Omar Bongo, le bon président du Gabon et fidèle ami de Bakchich tant il permet d’écrire de jolis articles, se révèle être un bon gars. Un homme simple en tout cas, qui ne goûte guère que l’on touche à son petit chez soi. Un « home sweet home » un peu particulier dans le cas du doyen des chefs d’Etat africain puisque Papa Bongo possède une flopée de jolis baraques à Paris.
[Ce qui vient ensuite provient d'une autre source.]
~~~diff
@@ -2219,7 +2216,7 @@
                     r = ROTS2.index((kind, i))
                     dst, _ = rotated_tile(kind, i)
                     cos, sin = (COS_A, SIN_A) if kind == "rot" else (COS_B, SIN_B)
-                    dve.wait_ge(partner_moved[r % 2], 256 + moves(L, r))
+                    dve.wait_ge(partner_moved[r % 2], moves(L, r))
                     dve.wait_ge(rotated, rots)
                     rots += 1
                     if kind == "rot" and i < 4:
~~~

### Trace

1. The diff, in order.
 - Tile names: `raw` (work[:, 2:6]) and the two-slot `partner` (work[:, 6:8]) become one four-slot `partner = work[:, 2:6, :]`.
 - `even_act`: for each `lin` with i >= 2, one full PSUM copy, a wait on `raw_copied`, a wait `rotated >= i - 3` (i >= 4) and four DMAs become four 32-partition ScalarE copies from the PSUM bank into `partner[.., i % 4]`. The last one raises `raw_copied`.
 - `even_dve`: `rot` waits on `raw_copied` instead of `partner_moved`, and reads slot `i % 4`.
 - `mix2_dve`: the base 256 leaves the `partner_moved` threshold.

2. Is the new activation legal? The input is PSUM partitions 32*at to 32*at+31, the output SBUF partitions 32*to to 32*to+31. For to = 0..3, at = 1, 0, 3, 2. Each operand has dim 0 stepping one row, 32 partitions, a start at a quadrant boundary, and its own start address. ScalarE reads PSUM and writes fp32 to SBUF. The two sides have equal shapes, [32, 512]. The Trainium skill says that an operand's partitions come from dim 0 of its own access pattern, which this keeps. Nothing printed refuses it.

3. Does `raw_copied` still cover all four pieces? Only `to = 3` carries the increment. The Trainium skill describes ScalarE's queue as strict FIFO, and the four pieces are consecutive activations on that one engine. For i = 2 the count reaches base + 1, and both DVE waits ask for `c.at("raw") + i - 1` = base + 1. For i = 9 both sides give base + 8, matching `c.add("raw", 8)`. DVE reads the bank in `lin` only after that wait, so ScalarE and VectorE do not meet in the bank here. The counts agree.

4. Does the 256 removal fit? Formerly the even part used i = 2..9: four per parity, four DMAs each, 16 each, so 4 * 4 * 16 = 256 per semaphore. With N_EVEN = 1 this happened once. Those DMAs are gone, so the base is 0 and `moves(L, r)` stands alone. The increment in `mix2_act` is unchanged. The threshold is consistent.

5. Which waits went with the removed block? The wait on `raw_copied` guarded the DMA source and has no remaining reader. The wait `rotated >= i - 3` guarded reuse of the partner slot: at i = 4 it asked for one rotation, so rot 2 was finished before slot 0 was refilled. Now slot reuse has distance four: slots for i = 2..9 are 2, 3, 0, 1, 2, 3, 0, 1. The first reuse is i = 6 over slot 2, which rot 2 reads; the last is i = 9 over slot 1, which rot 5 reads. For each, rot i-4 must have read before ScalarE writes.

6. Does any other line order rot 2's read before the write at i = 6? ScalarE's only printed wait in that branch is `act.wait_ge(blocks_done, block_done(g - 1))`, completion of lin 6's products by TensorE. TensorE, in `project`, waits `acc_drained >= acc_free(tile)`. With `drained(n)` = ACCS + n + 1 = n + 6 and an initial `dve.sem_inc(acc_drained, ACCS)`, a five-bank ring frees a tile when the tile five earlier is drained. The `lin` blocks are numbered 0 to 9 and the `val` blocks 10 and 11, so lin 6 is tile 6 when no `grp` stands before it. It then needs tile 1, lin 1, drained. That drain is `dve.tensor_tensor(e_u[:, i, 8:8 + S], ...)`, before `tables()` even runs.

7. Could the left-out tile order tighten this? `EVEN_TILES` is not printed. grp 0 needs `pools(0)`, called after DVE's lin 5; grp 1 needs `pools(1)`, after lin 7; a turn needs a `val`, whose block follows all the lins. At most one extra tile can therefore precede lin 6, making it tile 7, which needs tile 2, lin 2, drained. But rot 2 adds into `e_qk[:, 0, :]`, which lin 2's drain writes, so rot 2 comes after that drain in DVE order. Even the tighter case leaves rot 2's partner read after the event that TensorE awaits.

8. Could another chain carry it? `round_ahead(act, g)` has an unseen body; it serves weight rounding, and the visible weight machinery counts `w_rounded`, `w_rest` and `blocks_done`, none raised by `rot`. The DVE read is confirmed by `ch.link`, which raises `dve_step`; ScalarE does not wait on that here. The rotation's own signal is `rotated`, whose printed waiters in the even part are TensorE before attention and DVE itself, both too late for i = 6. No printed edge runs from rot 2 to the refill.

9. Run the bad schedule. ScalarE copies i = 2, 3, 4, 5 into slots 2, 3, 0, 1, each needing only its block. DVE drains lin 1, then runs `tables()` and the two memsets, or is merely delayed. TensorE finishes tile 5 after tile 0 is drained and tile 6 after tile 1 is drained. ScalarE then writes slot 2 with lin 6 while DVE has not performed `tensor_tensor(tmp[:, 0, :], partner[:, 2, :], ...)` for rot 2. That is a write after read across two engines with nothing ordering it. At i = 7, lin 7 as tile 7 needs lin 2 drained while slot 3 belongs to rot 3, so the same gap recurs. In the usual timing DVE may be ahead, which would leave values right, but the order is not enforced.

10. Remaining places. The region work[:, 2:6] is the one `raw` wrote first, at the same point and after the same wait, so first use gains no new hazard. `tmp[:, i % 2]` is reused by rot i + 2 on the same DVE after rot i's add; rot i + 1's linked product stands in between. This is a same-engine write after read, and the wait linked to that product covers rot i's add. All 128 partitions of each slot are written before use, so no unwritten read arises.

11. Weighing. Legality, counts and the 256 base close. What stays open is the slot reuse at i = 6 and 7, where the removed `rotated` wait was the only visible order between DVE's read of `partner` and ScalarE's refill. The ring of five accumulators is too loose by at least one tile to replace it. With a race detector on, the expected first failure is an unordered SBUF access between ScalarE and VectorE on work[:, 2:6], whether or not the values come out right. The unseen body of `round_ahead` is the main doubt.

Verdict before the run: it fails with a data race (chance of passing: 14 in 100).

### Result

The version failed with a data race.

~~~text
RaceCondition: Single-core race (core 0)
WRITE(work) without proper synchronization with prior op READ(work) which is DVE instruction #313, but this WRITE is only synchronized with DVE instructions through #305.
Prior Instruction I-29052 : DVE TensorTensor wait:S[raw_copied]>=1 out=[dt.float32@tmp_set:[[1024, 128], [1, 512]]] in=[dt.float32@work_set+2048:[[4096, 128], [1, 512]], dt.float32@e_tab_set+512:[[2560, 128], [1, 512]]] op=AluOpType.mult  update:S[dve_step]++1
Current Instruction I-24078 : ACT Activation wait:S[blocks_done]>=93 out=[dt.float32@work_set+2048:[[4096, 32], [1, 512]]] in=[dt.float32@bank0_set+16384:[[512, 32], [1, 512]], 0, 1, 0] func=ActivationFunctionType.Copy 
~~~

Autant de perles de l’immobilier haussmanien que titillent depuis des années, de bien vilaines associations. Notamment Sherpa, de l’inusable et inaltérable William Bourdon (redoutable avocat de Bakchich) et plus récemment de Transparency international France.

Après une première plainte et une enquête préliminaire pour détournement de fonds publics qui n’avait pas débouché (mais qui avait donné lieu à de jolies révélations), Omar Bongo a vu débouler une plainte avec constitution de partie civile contre son auguste personne pour recel de détournements de fonds publics, le 2 décembre dernier.

Et le malheureux qui se fait déjà beaucoup de mouron pour sa succession de s’emballer dans une colère noire. Comme à l’accoutumée, une nuée de petits et grands intermédiaires ont frappé à sa porte pour le rassurer. « Papa, je vais régler le problème j’ai juste besoin de XXXX euros ».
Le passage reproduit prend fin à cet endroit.